One person who was the only reason she hadn’t completely broken under the pressure crushing down on her.


And that person was, of course, Mika.


She didn’t know exactly how he did it.


She didn’t know why he, of all people, could see through her when no one else could.


But he would take one single glance at her face, and somehow, impossibly, he would know all of the negative feelings she was going through.


And he would immediately call her out on it. On the spot. No hesitation.


“You’re doing it again.” He would say, not even looking up from whatever he was doing. “That thing where you pretend everything is fine but you’re actually falling apart inside.”


“You’ve…also been crying haven’t you?”


The smile froze on her face. “What? No, I haven’t. I’m fine. I’m totally—”


“Your eyes are red. Your voice is slightly higher pitched than normal. You’re holding your shoulders too stiff.”


He ticked off the observations on his small fingers. “You’ve been crying. What happened?”


“I haven’t been—”


“Anya.”


She tried to maintain the facade. She really did.

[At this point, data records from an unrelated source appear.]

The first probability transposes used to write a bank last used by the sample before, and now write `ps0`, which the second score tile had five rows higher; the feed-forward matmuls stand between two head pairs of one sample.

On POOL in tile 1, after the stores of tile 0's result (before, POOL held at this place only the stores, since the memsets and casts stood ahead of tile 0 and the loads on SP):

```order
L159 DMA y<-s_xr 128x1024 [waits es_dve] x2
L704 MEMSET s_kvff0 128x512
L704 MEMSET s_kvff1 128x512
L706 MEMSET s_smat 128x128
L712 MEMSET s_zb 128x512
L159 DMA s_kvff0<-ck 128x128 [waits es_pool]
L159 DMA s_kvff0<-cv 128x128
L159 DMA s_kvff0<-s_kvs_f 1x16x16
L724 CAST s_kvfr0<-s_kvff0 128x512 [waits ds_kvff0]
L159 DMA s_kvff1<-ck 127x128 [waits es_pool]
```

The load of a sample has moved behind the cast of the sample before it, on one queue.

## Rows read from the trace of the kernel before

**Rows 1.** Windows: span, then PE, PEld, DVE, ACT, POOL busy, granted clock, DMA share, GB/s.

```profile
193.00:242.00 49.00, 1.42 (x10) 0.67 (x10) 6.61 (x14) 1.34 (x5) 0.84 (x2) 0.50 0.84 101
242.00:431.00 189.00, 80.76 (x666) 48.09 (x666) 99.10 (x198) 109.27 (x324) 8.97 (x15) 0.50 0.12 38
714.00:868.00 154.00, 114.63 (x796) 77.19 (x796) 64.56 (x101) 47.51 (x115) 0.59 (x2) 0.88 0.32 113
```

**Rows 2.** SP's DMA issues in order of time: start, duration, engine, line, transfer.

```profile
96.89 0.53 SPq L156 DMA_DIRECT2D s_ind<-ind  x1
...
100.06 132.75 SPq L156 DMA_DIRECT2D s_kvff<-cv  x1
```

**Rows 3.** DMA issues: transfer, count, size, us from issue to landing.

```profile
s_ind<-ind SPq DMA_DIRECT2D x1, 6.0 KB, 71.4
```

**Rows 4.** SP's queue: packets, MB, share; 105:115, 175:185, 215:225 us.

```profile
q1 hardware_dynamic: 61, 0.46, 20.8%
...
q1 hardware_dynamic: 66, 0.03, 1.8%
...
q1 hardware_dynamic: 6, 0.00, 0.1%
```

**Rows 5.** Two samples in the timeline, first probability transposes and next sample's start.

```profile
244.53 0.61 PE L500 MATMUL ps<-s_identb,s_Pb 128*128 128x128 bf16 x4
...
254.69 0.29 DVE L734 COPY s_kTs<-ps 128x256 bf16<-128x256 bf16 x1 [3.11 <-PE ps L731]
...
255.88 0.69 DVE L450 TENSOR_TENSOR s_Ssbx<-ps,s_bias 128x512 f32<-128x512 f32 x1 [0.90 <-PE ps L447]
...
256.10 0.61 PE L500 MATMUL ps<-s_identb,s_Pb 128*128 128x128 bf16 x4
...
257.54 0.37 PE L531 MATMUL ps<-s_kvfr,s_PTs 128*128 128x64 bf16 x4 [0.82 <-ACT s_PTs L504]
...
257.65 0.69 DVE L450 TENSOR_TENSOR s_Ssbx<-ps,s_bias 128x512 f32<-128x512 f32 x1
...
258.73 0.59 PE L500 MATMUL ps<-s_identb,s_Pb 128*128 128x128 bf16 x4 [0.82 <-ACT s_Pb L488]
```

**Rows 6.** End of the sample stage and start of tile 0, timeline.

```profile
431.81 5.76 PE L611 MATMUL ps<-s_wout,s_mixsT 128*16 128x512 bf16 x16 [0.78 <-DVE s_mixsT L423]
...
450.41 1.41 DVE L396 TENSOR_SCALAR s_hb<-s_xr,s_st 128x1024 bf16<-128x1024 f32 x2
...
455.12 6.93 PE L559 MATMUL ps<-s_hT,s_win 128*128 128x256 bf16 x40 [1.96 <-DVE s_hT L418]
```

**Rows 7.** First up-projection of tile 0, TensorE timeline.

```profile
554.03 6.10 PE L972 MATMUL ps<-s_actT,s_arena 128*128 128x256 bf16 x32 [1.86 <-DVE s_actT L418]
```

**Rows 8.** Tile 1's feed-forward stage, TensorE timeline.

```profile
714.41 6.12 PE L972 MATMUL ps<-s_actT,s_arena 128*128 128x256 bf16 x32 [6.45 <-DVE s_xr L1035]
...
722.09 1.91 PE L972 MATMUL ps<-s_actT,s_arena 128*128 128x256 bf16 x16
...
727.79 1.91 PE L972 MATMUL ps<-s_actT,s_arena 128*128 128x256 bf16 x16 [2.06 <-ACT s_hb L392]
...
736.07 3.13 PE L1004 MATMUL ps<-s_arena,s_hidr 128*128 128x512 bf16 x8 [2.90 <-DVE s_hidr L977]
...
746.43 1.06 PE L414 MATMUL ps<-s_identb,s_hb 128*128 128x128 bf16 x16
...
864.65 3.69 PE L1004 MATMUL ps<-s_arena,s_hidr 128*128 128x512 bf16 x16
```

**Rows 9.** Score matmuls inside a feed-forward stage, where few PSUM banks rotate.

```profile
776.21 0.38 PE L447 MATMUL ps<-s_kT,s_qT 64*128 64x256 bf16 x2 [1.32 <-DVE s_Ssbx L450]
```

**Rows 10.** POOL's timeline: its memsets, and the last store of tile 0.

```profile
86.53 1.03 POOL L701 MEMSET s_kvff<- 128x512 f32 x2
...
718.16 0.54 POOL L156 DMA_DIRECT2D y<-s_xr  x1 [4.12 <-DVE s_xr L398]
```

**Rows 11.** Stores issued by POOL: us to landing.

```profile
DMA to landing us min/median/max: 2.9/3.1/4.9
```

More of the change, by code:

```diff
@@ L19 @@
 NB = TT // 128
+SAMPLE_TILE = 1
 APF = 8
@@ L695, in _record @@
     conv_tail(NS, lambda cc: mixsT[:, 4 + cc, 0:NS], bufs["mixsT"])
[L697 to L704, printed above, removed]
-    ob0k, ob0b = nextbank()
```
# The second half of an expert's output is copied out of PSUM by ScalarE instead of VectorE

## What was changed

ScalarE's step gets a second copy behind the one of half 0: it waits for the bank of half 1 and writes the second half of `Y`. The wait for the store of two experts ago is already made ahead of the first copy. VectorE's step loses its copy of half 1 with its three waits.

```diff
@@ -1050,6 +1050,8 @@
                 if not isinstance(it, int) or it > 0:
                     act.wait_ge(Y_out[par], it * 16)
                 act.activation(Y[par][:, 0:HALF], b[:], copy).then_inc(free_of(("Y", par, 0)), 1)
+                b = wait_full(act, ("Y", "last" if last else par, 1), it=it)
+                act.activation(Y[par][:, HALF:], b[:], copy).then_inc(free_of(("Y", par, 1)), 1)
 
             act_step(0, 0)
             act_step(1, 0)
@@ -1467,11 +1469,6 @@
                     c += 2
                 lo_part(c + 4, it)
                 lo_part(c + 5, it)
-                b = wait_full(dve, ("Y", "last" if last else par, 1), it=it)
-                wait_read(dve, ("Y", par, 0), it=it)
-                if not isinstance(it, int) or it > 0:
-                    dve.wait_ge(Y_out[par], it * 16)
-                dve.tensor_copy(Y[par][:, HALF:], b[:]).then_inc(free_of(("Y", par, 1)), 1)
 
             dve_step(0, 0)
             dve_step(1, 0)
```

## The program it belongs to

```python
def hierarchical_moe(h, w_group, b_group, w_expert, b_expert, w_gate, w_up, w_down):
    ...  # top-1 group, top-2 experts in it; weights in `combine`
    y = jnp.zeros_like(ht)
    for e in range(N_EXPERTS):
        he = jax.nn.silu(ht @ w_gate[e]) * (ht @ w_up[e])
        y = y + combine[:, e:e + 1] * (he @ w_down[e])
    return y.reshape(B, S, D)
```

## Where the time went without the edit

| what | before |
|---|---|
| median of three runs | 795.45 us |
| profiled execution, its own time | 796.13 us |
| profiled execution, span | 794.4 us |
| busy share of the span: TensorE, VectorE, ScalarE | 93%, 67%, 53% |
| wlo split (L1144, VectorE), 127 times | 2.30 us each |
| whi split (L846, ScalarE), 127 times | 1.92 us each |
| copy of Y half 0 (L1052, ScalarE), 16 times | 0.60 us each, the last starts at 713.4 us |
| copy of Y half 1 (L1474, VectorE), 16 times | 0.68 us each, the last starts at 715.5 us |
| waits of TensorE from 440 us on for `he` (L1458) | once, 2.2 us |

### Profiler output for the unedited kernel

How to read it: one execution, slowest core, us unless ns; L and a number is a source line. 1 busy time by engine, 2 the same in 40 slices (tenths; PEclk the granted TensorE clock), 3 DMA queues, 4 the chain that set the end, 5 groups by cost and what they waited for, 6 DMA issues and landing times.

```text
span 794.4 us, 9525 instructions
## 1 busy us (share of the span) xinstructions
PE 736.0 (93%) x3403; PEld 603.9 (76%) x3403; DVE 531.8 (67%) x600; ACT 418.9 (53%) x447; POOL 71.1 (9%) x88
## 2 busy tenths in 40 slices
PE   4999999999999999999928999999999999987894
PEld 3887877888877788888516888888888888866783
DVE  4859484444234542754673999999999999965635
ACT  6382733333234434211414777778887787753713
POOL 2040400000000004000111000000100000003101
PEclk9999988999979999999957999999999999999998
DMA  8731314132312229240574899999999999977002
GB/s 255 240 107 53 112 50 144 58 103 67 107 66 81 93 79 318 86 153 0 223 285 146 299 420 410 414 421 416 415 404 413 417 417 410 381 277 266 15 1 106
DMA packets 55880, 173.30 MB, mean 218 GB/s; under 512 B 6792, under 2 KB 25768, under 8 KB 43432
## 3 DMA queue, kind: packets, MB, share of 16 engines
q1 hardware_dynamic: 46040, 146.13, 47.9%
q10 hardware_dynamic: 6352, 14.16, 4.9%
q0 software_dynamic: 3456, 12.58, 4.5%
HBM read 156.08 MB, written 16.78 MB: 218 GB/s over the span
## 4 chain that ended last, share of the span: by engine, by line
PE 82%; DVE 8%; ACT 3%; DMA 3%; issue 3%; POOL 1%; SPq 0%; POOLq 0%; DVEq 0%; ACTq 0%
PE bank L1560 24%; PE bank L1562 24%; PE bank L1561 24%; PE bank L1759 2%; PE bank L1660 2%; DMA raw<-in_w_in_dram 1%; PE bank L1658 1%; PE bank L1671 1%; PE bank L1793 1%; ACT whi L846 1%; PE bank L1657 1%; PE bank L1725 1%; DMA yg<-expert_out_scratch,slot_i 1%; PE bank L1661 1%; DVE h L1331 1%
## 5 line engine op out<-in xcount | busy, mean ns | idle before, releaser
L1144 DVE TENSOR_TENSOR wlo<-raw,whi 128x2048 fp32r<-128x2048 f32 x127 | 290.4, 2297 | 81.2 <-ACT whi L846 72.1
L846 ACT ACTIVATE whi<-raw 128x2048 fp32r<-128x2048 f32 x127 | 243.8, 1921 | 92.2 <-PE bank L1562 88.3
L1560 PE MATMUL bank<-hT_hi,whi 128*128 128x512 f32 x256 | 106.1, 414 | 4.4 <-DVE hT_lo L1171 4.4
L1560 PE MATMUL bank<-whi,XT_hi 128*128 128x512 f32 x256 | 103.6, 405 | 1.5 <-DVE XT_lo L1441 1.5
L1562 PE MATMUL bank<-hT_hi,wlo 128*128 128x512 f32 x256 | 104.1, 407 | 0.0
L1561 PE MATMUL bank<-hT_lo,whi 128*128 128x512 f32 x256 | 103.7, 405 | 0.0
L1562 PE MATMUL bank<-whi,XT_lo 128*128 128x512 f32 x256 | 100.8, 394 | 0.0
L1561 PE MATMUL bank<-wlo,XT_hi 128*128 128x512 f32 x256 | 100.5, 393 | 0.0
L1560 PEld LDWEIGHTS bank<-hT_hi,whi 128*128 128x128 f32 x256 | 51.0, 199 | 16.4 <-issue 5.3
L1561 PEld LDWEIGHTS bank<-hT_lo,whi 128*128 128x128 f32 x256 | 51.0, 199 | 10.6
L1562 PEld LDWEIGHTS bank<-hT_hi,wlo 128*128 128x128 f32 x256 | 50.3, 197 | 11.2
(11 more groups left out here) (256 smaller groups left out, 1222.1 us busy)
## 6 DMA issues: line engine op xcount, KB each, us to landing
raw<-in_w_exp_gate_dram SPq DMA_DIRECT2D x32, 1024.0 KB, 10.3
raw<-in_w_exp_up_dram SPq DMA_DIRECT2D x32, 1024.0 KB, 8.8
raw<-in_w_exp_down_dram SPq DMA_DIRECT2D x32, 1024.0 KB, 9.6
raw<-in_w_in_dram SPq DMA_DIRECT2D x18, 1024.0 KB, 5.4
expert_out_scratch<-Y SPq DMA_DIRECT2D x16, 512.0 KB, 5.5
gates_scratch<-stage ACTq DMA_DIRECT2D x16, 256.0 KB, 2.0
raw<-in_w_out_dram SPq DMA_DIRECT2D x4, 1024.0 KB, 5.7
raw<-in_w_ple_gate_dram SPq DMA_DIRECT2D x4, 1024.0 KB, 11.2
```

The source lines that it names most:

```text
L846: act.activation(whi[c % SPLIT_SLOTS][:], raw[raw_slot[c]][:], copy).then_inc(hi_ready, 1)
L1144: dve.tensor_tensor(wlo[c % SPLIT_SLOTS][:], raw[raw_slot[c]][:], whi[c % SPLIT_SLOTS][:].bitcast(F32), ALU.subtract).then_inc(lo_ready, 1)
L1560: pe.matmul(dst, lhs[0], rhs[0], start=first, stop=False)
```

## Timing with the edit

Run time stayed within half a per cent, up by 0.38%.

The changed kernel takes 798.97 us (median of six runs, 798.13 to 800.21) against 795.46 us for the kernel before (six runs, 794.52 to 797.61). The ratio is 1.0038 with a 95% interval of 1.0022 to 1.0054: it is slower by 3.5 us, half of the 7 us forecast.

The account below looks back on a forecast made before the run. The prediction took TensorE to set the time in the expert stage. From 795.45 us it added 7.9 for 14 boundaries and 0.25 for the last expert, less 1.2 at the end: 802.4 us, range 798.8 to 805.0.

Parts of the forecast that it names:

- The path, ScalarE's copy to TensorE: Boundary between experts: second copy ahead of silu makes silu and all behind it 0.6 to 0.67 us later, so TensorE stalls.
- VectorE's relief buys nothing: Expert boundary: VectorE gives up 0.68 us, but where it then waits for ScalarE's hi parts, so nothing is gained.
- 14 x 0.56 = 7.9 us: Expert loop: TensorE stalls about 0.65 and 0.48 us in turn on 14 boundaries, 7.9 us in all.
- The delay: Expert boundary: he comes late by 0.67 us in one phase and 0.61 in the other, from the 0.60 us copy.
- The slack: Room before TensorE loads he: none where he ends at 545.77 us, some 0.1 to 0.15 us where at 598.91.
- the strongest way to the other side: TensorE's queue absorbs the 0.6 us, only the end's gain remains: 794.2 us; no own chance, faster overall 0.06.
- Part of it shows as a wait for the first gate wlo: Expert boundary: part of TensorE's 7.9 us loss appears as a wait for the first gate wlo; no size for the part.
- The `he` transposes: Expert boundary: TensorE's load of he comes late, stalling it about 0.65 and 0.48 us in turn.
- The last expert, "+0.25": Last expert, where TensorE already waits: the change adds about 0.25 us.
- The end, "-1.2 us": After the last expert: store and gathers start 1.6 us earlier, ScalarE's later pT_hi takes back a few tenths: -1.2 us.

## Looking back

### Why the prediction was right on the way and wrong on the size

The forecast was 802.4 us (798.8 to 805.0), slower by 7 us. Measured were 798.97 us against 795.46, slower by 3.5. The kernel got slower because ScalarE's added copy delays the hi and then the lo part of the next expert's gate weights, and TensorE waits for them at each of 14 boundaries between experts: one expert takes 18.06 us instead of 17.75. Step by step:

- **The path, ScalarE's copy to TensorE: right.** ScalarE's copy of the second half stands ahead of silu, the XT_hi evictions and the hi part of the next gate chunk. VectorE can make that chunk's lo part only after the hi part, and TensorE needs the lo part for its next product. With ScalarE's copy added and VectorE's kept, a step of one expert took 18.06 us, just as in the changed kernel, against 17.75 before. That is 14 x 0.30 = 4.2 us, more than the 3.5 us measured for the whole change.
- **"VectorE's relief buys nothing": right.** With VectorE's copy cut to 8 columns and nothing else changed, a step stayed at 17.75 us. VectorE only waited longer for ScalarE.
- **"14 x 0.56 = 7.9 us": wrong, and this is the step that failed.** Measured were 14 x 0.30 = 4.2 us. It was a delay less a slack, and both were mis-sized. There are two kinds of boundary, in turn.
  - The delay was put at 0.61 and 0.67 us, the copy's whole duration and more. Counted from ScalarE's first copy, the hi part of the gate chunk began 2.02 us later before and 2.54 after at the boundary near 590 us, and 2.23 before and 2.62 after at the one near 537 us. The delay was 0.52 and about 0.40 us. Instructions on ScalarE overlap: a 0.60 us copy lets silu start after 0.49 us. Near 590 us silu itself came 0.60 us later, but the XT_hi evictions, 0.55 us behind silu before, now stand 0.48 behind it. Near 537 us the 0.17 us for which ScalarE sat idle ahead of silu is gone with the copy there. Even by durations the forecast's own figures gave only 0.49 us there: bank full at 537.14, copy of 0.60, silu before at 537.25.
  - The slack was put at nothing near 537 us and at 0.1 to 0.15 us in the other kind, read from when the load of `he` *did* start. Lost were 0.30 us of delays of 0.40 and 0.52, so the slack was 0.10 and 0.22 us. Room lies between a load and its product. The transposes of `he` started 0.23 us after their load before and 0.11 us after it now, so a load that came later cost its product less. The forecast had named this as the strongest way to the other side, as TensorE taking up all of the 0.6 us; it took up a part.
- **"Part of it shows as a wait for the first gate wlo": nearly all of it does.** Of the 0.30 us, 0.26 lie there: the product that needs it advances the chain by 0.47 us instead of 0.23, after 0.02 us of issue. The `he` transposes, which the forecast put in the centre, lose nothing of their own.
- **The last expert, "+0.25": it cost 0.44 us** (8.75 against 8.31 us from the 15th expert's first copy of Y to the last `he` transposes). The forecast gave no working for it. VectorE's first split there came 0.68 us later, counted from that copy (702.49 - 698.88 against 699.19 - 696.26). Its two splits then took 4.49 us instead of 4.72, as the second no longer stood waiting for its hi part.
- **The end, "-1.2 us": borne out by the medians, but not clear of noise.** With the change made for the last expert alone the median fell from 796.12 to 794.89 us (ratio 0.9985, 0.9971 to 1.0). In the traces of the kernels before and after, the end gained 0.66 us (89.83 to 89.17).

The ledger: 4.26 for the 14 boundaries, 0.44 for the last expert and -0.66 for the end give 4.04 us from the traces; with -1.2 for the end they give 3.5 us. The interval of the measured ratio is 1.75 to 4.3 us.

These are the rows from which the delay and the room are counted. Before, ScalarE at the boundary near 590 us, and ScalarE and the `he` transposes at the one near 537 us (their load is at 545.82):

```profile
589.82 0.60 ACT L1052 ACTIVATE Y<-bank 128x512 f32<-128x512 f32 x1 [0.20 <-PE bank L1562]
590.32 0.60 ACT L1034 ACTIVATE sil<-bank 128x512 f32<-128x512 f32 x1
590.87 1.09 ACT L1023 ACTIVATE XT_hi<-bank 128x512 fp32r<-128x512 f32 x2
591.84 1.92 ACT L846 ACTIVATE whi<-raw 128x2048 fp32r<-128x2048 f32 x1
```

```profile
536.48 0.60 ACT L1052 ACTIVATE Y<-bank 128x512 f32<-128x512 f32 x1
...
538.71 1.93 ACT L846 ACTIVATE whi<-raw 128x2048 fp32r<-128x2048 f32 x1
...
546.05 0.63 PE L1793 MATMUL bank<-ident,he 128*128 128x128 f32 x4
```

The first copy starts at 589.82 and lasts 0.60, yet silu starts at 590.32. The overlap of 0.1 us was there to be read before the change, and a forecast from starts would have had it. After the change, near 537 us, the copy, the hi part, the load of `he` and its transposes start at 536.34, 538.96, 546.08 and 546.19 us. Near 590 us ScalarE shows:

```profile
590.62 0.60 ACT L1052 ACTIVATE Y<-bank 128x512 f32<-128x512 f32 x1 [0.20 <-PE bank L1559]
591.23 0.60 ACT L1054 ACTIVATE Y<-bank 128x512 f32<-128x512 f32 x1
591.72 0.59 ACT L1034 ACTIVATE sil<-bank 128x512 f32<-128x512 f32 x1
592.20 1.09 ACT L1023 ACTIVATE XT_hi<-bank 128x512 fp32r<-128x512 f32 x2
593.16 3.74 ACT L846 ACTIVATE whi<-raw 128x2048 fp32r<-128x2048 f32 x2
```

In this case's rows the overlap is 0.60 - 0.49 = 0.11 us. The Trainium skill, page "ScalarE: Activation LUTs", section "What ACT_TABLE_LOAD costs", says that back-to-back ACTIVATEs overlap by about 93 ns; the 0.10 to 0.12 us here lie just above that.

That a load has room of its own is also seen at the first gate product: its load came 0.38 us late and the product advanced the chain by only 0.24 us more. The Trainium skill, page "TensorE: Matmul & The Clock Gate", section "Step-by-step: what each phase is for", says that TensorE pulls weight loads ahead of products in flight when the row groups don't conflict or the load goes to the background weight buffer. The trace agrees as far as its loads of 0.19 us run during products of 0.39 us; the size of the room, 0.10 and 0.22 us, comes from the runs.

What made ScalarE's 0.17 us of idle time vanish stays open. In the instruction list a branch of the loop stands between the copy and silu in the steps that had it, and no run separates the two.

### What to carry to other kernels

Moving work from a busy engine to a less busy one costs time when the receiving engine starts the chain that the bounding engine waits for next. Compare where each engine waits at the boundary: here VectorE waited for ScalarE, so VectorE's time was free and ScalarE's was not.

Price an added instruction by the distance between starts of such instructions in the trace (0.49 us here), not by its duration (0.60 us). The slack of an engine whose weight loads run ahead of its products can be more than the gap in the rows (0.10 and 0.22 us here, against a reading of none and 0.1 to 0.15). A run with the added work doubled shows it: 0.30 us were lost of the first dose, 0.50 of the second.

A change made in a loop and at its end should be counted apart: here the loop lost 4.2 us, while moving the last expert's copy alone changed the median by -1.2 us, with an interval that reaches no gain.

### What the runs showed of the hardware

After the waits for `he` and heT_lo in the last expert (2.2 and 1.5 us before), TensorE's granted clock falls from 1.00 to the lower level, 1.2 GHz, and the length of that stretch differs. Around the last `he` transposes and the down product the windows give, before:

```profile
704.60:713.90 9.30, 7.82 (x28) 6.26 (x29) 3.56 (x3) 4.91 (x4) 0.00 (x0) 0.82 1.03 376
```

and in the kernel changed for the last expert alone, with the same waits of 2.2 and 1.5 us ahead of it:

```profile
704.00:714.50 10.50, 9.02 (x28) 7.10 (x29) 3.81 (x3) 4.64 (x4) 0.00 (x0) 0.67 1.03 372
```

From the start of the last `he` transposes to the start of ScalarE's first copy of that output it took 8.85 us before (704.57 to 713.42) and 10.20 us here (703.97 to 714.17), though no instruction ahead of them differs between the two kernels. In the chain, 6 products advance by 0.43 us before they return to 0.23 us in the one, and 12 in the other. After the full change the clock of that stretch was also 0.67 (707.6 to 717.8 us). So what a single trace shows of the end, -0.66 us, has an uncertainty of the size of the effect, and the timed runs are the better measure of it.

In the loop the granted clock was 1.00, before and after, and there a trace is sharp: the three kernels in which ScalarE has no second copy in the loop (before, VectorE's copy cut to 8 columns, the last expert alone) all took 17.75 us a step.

But something about the way he looked at her with those eyes that seemed to see straight through every wall she’d built made it impossible.


The tears came before she could stop them.


And before she knew it she was running to him, throwing her arms around him, sobbing into his shoulder while all the words she’d been holding back came flooding out.


“I’m useless!” She cried. “I’m never going to get my blessing! Everyone else has one and I’m just…I’m just nothing!”


“Mama says it’s okay but she’s just saying that because she thinks I’m a lost cause!”


“I’m never going to make her proud and she probably wishes I was different and—”


Mika rolled his eyes.


But his arms wrapped around her anyway, holding her tight.


“You’re an idiot.” He said.


“Mika!”


“You are.” His voice was matter-of-fact. “You’ll definitely awaken your blessing. It’s just taking longer than the others. But I know you will.”


And then his voice softened, just slightly


“And whether you have a blessing or not.” He said quietly. “And even if the whole world despises you even if you don’t, you will always be the same Anya in front of my eyes.”


“Really?”


“Really.”


“You promise?”


“I don’t make promises I can’t keep.” He crossed his arms. “So yes. I promise.”


And Anya felt it then—that overwhelming sense of safety, of warmth, of being seen and accepted exactly as she was.


Mika was literally a year younger than her. He was a child.


But despite that, he carried a certain maturity, a certain sense of security that she could always trust.


It wasn’t just that as well.


He had always been the one who indulged in her quiet hobbies.


When she wanted to sit and read, he would sit beside her with his own book.


When she wanted to arrange flowers, he would hand her the stems one by one without being asked.


He knew her inside and out, and he treated her like the introvert she was—never pushing, never demanding, just being there.


“Mika, you’re my favorite person.” Anya whispered, still clinging to him.


“I know.” Mika said.


“That’s when you’re supposed to say I’m your favorite too!”


“You’re tolerable.”


“Mika!”


But she was laughing now, the tears drying on her cheeks.


He was her light.


Her lifeline.


The only thing keeping her from drowning.